Para além de informação histórica reportada à época, através de Pearl e Stasha Zamorski tomamos contacto com o valor da intimidade e a consolidação do “eu”. Uma espécie de diálogo íntimo, possível graças à forma como são partilhadas referências de pertença à família e ao grupo social e religioso. Naquele contexto adverso, a individualidade parece sobreviver graças aos laços culturais e afectivos. Ter um nome, uma data de nascimento e uma carga genética que transmite informação sobre a própria individualidade.
Haverá uma componente biológica no conceito de identidade pessoal? Será possível preservá-la quando parte dos nossos traços físicos externos fica irreconhecível? Até que ponto o nosso corpo expressa uma parte daquilo que somos como pessoas?

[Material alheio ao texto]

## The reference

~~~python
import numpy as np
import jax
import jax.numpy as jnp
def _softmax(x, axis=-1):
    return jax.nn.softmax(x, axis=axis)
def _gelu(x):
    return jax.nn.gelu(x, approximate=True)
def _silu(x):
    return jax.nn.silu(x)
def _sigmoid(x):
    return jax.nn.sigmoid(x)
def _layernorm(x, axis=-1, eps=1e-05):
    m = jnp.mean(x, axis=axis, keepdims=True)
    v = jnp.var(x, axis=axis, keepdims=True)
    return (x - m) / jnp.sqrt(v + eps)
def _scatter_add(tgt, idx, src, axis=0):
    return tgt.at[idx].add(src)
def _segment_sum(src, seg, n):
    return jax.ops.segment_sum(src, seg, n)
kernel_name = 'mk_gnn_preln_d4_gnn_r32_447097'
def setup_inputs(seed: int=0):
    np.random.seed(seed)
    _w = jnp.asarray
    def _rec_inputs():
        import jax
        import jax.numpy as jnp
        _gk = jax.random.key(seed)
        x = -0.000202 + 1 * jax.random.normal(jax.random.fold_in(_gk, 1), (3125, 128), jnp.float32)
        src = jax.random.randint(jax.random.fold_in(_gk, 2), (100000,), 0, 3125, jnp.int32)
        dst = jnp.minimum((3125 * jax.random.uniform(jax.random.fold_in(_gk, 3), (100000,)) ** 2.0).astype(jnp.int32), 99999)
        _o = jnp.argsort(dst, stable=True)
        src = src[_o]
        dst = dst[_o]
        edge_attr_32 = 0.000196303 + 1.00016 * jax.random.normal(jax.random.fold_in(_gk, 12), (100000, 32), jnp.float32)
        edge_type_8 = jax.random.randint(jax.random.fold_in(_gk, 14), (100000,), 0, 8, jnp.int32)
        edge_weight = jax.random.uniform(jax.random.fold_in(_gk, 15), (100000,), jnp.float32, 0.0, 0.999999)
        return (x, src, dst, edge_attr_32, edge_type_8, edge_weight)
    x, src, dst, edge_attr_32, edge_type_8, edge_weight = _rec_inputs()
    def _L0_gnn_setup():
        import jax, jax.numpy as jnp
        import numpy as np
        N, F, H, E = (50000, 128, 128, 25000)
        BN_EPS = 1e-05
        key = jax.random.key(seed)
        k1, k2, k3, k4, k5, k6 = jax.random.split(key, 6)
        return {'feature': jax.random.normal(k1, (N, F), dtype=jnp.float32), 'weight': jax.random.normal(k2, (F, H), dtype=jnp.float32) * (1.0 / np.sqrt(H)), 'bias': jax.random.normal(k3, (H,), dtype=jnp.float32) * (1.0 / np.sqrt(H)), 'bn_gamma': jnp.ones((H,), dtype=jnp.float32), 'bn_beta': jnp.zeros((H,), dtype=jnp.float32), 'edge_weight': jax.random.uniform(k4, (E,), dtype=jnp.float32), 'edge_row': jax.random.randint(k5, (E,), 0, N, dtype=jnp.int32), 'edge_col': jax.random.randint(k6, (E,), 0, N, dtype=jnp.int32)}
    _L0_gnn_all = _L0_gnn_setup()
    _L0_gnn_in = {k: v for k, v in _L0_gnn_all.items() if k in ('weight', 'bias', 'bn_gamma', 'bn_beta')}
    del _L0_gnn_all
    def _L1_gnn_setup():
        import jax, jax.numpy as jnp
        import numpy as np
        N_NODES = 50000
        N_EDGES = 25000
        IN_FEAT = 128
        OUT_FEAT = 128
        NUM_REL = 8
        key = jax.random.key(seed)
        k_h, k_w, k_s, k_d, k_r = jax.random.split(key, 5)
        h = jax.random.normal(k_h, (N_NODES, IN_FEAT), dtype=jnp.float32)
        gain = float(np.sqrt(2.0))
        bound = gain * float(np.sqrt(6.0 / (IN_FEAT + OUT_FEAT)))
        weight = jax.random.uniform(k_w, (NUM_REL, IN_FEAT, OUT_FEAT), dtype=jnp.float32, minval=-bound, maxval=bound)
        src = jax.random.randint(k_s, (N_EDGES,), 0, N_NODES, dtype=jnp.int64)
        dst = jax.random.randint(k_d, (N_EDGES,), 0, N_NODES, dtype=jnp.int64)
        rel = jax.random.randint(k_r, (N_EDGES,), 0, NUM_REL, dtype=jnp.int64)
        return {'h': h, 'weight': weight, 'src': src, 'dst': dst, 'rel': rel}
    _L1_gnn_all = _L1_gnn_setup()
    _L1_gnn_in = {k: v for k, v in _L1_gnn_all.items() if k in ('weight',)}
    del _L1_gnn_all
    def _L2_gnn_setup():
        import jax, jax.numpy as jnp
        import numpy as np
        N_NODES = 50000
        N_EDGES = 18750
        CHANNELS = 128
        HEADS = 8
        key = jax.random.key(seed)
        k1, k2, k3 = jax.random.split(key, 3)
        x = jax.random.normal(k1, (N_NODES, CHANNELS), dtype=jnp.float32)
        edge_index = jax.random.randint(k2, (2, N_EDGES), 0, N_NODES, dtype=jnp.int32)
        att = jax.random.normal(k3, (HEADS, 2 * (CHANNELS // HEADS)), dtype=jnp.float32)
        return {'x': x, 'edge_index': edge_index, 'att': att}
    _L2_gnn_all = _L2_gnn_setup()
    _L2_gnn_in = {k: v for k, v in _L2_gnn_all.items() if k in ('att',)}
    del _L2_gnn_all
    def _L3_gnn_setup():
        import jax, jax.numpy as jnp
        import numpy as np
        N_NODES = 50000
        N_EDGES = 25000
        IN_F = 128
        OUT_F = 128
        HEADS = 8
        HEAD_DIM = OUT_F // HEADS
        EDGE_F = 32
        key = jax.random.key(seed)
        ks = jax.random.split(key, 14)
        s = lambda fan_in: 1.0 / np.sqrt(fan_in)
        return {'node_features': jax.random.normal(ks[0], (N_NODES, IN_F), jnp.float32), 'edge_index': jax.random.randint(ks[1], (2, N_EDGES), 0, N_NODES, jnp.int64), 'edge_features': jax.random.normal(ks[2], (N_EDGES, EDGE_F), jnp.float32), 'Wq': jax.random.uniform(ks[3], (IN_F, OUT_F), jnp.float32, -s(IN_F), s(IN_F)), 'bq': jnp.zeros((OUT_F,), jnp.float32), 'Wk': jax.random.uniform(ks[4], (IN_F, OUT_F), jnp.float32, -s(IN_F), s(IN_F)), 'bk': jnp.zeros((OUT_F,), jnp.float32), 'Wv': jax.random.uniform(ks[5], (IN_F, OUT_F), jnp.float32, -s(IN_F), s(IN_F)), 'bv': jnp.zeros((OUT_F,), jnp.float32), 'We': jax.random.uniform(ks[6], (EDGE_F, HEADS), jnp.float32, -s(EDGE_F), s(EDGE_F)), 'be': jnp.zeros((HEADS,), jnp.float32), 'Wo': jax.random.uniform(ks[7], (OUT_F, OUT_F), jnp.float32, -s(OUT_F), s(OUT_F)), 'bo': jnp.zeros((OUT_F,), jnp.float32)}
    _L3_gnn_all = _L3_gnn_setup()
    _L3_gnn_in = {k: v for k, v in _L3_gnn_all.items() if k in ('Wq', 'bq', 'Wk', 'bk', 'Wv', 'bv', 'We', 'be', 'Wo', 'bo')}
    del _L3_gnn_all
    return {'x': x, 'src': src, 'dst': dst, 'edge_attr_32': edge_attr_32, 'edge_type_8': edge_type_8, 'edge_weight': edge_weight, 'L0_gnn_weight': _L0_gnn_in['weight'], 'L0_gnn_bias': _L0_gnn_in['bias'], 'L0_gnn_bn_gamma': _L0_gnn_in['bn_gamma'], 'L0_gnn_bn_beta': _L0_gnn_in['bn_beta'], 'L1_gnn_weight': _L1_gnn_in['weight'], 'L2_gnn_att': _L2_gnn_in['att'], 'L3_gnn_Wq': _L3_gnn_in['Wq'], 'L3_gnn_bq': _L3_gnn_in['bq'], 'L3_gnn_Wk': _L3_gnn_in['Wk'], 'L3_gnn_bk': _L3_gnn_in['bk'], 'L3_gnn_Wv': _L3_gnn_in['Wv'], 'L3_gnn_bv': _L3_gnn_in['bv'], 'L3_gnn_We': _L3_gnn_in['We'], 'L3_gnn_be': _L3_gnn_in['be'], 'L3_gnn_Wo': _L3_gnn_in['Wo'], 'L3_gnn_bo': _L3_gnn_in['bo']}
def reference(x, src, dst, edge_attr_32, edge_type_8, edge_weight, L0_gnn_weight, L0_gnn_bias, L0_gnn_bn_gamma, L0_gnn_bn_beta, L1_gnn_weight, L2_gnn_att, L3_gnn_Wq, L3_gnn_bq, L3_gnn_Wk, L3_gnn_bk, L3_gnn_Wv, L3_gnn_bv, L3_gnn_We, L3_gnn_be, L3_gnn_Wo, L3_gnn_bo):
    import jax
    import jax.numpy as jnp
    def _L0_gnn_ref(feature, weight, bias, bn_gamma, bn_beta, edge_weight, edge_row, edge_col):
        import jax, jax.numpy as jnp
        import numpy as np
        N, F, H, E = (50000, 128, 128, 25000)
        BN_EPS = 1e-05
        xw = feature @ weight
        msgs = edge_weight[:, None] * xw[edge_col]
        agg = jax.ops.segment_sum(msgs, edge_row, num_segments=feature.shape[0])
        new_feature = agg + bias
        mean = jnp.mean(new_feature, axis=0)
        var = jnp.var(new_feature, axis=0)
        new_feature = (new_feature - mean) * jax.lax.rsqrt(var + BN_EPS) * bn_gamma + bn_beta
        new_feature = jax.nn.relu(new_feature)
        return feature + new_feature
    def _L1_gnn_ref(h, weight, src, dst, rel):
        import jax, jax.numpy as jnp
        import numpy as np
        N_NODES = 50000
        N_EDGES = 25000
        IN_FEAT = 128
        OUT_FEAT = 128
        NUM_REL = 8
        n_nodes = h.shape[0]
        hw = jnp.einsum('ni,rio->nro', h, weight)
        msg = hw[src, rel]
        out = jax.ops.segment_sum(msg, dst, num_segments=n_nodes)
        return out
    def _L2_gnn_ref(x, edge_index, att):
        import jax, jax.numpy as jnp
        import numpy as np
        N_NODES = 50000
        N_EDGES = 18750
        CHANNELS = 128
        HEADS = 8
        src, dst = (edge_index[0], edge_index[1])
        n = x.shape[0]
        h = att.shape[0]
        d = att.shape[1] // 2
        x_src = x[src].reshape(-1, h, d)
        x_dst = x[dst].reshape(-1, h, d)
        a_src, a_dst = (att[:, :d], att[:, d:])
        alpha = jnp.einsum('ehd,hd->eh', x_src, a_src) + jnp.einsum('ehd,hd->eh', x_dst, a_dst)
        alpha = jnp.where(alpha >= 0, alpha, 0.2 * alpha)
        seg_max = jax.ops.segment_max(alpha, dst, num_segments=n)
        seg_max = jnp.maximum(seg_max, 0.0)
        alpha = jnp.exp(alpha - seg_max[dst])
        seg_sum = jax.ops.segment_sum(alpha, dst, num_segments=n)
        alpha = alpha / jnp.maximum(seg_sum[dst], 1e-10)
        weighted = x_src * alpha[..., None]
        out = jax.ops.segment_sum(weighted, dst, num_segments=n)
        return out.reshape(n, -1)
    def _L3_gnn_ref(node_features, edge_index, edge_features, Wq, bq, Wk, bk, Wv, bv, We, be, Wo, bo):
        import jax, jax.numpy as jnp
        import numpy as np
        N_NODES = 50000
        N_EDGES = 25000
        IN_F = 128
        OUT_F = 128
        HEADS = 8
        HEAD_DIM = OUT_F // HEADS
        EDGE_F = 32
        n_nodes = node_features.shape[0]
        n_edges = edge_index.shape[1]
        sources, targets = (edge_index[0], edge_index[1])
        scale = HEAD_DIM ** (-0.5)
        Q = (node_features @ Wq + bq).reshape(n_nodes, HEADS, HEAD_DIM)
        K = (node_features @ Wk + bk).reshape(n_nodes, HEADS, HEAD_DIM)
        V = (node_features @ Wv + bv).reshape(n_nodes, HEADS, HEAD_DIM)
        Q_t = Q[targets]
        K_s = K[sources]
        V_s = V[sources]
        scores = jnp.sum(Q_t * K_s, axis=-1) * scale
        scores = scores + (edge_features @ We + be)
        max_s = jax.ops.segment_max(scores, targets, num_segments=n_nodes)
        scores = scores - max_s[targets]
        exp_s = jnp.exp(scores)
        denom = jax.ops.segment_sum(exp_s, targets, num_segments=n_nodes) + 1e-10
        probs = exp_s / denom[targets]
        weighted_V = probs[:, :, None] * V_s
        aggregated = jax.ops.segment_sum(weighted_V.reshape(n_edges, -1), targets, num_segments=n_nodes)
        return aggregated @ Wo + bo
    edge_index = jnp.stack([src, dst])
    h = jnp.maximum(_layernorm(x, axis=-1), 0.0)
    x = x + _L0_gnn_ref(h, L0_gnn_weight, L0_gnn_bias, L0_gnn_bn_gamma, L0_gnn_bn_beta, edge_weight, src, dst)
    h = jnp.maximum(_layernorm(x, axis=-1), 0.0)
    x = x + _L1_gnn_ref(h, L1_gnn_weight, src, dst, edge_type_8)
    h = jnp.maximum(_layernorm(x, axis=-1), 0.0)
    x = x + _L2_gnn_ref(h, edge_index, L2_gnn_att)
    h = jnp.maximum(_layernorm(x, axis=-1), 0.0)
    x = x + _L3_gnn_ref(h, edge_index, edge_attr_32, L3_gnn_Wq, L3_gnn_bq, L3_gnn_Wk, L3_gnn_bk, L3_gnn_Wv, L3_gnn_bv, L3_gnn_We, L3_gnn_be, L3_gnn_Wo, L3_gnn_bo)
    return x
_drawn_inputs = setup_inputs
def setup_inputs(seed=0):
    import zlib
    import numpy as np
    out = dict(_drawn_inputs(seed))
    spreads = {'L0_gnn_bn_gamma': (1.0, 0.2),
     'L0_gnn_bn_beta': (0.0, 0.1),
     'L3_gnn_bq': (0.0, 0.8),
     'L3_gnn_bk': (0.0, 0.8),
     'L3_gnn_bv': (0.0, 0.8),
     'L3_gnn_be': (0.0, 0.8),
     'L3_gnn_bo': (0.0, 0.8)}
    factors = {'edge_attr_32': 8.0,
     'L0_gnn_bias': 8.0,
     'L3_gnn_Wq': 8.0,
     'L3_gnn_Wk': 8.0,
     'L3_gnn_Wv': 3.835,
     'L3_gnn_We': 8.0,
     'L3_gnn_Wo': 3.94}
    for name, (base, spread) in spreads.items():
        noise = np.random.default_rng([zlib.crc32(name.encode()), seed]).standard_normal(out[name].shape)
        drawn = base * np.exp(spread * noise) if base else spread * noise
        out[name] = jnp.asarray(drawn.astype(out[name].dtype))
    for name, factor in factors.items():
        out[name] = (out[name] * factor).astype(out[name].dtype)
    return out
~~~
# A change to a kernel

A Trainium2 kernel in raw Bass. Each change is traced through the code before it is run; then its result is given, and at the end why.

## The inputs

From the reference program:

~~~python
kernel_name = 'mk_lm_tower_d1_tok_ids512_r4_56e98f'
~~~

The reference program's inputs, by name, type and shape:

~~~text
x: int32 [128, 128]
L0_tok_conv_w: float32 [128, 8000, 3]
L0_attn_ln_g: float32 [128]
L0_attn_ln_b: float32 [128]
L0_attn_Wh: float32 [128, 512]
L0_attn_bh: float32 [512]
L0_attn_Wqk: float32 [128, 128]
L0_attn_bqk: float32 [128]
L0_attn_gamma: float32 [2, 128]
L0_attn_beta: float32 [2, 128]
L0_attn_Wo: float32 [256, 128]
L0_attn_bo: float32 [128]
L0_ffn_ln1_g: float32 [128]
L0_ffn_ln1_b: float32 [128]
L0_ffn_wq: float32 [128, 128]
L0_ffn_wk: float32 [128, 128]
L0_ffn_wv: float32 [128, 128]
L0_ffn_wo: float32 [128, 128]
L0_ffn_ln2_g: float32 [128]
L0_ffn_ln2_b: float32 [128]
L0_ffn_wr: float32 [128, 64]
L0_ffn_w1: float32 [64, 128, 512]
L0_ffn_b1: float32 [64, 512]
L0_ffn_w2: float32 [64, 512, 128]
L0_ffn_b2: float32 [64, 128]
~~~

“Para onde quer que olhássemos, havia um duplicado, um ser idêntico. Quando passámos pelas raparigas nos poleiros, vi as escolhidas, as que haviam sido selecionadas para sofrerem de determinada forma, enquanto a outra metade permanecia intocada. Em quase todos os pares, uma gémea tinha a coluna disforme, ou uma perna em mau estado, um olho tapado, um ferimento, uma cicatriz, uma muleta.”
Affinity Konar autora americana, orientadora, copywriter e editora de materiais didácticos para crianças, inspirou-se em terríveis testemunhos, narrados em livros de não-ficção, de quem teve a infelicidade de passar pelas mãos de Josef Mengele. Através das irmãs Pearl e Stasha realizamos uma viagem de confronto com a crueldade, ainda que de uma forma quase poética, atenta à beleza das emoções expressas pelas protagonistas, inclusive o imponderável perdão: “O meu perdão foi uma repetição constante, o reconhecimento de que continuava viva, a prova de que as experiências deles, os seus números, as suas amostras, tudo isso falhou – eu continuei a viver, um tributo aos seus erros de cálculo, pois subestimaram o que uma rapariga consegue suportar. O meu perdão deixou claro o seu fracasso em aniquilar-me.”